Internal Dialogue on Kosovo Turns Out to Be Hard Work for Serbia

The task force for providing support for Serbia's internal dialogue on Kosovo, the dialogue initiated by Serbia's president, Aleksandar Vuciq, has held the first meeting. After the meeting, the chairman of this group, Marko Djuric, also head of the Government of Serbia's Office for Kosovo, has said their task is [...]
The task force for providing support for Serbia's internal dialogue on Kosovo, the dialogue initiated by Serbia's president, Aleksandar Vuciq, has held the first meeting.
After the meeting, the chairman of this group, Marko Djurovic, also head of the Government of Serbia's Kosovo Office, has said their task is “dialog on Kosovo through broader social discussion”.
“This is support for one of the most serious jobs Serbia has faced in recent years, Djuric has said of the role of the processing group, at the helm of which the Government of Serbia has appointed it on October 16th.

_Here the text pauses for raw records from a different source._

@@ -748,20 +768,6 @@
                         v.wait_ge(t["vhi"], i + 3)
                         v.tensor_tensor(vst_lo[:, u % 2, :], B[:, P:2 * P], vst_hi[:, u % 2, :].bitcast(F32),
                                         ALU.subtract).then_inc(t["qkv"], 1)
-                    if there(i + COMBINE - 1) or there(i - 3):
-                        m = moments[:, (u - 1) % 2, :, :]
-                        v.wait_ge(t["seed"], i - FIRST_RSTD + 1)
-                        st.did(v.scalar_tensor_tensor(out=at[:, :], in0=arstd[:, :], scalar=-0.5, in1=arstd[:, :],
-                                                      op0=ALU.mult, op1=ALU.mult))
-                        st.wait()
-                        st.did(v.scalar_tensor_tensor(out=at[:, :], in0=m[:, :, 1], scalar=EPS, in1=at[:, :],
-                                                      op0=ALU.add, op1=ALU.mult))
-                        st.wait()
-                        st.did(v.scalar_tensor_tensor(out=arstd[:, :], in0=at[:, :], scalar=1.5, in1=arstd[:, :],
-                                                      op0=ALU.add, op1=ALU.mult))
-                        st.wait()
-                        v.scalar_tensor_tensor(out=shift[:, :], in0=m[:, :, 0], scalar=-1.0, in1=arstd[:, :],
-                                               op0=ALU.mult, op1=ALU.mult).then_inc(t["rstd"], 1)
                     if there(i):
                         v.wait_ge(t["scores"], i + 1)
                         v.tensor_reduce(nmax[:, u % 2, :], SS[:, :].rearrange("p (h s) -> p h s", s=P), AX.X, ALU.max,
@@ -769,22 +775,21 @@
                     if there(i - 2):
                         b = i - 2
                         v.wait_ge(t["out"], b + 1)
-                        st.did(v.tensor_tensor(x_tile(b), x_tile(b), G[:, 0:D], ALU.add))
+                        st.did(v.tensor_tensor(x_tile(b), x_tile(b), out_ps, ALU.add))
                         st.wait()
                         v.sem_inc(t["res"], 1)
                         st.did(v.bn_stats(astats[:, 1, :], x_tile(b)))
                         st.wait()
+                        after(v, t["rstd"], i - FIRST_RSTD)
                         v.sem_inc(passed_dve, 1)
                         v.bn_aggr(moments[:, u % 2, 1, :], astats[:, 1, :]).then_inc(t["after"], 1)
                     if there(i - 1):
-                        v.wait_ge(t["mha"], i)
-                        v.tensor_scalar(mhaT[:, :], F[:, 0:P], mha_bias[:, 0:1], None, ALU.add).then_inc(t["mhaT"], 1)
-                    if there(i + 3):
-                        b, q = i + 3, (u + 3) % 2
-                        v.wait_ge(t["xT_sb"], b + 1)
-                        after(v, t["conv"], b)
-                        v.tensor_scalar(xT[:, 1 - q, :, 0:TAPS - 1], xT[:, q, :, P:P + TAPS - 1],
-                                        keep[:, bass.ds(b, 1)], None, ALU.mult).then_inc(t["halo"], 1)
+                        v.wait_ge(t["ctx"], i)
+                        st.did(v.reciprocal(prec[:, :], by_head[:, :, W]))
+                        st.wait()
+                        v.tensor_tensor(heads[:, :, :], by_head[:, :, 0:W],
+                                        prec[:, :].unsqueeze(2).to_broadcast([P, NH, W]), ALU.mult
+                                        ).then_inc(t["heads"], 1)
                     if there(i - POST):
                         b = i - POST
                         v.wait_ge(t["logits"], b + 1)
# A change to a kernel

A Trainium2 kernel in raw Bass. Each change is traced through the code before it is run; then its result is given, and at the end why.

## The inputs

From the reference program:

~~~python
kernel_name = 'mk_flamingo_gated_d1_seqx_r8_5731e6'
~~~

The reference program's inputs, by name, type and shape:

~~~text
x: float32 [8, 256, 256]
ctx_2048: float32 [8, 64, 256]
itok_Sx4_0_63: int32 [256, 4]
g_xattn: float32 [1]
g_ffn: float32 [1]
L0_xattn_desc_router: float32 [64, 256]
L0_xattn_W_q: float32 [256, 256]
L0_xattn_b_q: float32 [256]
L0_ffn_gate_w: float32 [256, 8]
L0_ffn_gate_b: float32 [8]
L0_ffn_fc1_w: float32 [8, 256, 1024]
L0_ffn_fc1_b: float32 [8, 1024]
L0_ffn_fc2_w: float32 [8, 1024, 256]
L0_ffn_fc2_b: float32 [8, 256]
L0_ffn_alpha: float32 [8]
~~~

The working group makes up representatives of the ministries of the Government of Serbia, the Office for Co-operation with Civil Society, as well as the republican Secretariat for Law.
According to Djuriqi, the goal of the group's work is that through the competencies of all reactors represented by “see what those institutions, social groups and institutions are, which will help the state of Serbia strengthen institutional capacities to deal with the Kosovo issue”.
It must include state institutions, academic opinion, representatives of different civil society organisations and as many ordinary citizens as possible”, Djuric said, adding that more in the future will be spoken of in concrete ways of work.
It is expected that in the coming days it will be announced when the dialogue will formally begin and whose first invitations to consultations regarding Kosovo will be made.
Dusan Janjic of the Forum for Ethnic Relations, speaking of Radio Free Europe, considers that Serbia's president, Aleksandar Vuciq, with the formation of the working group, has relied on the capacities of the Government of Serbia and the Office for Kosovo of this Government, which, according to him, is rational, especially because administrative and technical works have exploited people who are in the course of this issue and with the way of work. But there are also limitations in this pattern, he says.
If this is an administrative and bureaucratic team, which would have to be according to what his task is to first organize logistics and convey what is happening under the internal dialogue process, then the problem is the team's convenience. That is because the team is led by the politician, the party's deputy chairman and representative of a policy that would have to be seriously examined in domestic dialogue. Otherwise, internal dialogue does not make sense”, Janjic said.
Forming the task force has preceded the Serbian president's statement, Aleksandar Vuciq, which he had made in July for the start of domestic dialogue for Kosovo.
Vuciq, meanwhile, has said he expects with a proposal for Kosovo to be released in March 2018. So far he hasn't found out much what that proposal is, but as he has said, the solution is not “as in the myths and conflicts”, but “as in giving up national interests”.
Ynjiq says that when Vuciq had for the first time warned internal dialogue, he had said that it is desirable to reach a national consensus, but, as he says, Vuciq has come closer to reality and that proves the formation of the working group.
The internal “dialogue, in essence, will be transformed into a professional consultation of President and Government and Prime Minister, with the working group and people they will choose. It means, this is the first restrictive factor and it should not be expected that the opposition will enter. This is not enough for resolving the Kosovo problem. Can these professional-political consultations advance the policy that has been led so far, it could also happen if one wants to invite the so-called dialogue, which is Aleksandar Vuciq”, Janjic said.
From the warning of domestic dialogue to the present day, this topic has prompted different reactions to the opinion, from those that “Vuciki's goal is to create alibia for accepting Kosovo's independence”, through the support of Brussels, to the point of view, as did Serbian Orthodox Church Patriarch Irinej, who believes that “for the Kosovo issue, Vuciq thinks the same as the Serbian people and the Church, as well as relying on Russia that will help Serbia preserve what it has always been.<3>
Internal dialogue on Kosovo, according to earlier warnings, has had to begin in September, but has been postponed for October. Turnout, in principle, has so far been acknowledged by the Serbian Orthodox Church, the Serbian Academy of Sciences and Arts, nongovernmental organisations and a part of the opposition.